Goal of the exercise:
In the data below, how many lines contain the string "orders"? Reply with the number only.

*** The records Section Begins ***

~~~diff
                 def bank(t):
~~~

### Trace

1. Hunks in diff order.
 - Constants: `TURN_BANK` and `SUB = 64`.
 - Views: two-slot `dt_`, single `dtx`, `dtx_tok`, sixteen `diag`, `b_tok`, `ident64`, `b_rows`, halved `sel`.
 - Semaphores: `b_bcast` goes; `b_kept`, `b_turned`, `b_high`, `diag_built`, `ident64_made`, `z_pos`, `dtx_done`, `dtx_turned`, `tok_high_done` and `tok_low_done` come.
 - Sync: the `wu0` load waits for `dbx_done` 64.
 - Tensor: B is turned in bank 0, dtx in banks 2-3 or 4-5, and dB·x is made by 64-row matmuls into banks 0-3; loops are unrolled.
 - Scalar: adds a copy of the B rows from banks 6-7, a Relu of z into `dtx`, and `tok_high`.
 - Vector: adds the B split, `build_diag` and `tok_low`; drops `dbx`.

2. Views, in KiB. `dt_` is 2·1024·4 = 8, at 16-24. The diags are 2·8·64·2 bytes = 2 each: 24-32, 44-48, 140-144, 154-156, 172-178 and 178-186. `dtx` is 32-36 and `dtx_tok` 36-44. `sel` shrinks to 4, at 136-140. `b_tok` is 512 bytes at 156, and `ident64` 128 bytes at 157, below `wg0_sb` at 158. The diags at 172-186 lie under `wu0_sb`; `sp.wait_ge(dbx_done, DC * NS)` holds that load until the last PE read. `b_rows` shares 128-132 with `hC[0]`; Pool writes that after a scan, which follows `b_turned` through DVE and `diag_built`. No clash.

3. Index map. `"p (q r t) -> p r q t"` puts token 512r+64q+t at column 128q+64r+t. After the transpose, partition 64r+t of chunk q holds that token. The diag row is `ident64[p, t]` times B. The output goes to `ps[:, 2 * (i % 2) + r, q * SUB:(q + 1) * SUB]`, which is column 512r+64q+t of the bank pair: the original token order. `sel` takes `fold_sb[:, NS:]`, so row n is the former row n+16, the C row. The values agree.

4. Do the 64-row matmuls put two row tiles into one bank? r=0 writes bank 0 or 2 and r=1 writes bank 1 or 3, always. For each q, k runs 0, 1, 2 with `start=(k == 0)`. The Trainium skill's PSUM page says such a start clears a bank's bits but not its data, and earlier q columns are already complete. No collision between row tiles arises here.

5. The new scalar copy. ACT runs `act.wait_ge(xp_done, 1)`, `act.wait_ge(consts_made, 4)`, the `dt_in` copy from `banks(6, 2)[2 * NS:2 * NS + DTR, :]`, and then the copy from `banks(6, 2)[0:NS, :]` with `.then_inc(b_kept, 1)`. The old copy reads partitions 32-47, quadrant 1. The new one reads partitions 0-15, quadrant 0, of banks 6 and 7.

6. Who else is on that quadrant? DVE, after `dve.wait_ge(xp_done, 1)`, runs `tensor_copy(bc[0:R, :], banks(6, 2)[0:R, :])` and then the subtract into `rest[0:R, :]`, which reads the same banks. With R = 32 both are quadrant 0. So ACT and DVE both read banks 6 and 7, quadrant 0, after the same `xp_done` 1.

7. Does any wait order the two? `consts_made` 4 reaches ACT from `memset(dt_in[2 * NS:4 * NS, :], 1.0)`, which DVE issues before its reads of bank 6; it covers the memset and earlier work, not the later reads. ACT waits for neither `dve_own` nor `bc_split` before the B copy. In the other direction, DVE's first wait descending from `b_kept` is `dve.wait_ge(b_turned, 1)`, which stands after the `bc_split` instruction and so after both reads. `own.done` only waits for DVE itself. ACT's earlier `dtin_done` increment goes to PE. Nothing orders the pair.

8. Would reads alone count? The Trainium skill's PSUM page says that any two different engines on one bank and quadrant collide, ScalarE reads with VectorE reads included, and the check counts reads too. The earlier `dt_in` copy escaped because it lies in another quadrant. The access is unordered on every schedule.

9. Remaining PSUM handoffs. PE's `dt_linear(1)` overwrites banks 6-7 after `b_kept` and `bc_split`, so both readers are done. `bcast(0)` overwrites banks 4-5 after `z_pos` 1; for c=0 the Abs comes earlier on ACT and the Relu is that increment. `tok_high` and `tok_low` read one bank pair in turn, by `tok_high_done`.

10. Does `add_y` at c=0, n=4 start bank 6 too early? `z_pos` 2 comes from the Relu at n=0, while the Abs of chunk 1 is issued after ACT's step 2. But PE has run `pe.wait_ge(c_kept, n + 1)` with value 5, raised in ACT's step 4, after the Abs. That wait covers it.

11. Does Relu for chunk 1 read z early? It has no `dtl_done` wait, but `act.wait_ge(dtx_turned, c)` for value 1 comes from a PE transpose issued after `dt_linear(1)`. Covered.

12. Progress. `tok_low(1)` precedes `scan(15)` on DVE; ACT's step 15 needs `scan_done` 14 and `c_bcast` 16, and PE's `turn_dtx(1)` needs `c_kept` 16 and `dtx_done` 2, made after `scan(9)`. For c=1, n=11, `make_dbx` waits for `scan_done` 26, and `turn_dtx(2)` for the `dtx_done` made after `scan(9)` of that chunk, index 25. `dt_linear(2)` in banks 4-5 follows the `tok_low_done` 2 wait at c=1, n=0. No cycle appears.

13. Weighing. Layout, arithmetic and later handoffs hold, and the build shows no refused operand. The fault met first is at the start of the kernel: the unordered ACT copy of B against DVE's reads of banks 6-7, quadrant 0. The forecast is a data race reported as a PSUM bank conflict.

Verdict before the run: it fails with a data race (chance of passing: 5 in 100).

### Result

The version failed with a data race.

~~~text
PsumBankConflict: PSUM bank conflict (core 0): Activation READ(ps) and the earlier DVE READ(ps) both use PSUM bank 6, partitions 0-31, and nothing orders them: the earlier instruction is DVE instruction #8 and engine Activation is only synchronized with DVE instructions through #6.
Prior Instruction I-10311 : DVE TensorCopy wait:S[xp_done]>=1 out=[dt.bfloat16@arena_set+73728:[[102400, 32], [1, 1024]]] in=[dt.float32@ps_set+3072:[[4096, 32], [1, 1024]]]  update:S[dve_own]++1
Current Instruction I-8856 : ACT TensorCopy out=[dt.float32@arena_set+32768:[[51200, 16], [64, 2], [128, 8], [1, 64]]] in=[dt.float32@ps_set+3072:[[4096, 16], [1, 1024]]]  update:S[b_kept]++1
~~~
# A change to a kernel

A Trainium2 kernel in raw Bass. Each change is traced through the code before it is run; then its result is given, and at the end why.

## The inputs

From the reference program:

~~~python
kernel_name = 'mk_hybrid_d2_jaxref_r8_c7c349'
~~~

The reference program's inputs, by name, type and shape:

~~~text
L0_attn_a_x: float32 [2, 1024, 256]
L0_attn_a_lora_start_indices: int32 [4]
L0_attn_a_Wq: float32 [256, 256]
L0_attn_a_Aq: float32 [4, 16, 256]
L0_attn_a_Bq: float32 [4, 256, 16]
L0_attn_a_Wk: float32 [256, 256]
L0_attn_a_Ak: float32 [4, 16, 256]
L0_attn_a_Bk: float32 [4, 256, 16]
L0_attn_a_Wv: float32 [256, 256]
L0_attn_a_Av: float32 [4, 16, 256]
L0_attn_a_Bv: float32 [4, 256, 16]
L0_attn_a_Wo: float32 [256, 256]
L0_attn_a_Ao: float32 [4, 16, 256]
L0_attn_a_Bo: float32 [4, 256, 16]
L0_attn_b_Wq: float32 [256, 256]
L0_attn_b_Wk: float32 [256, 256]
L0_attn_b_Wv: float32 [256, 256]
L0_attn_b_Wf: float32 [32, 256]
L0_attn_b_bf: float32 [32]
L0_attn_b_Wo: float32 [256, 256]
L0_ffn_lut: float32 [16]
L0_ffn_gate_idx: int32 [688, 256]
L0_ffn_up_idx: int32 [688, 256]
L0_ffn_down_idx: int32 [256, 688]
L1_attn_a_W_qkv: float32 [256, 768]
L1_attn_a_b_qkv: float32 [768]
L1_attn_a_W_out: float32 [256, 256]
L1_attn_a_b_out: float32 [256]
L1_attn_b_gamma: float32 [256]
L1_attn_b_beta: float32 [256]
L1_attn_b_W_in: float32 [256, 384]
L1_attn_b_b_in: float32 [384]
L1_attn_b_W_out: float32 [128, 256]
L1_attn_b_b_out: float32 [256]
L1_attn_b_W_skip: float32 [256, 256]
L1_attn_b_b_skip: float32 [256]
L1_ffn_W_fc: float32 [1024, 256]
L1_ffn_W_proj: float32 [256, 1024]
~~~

*** The records Section Ends ***

Task solution:
2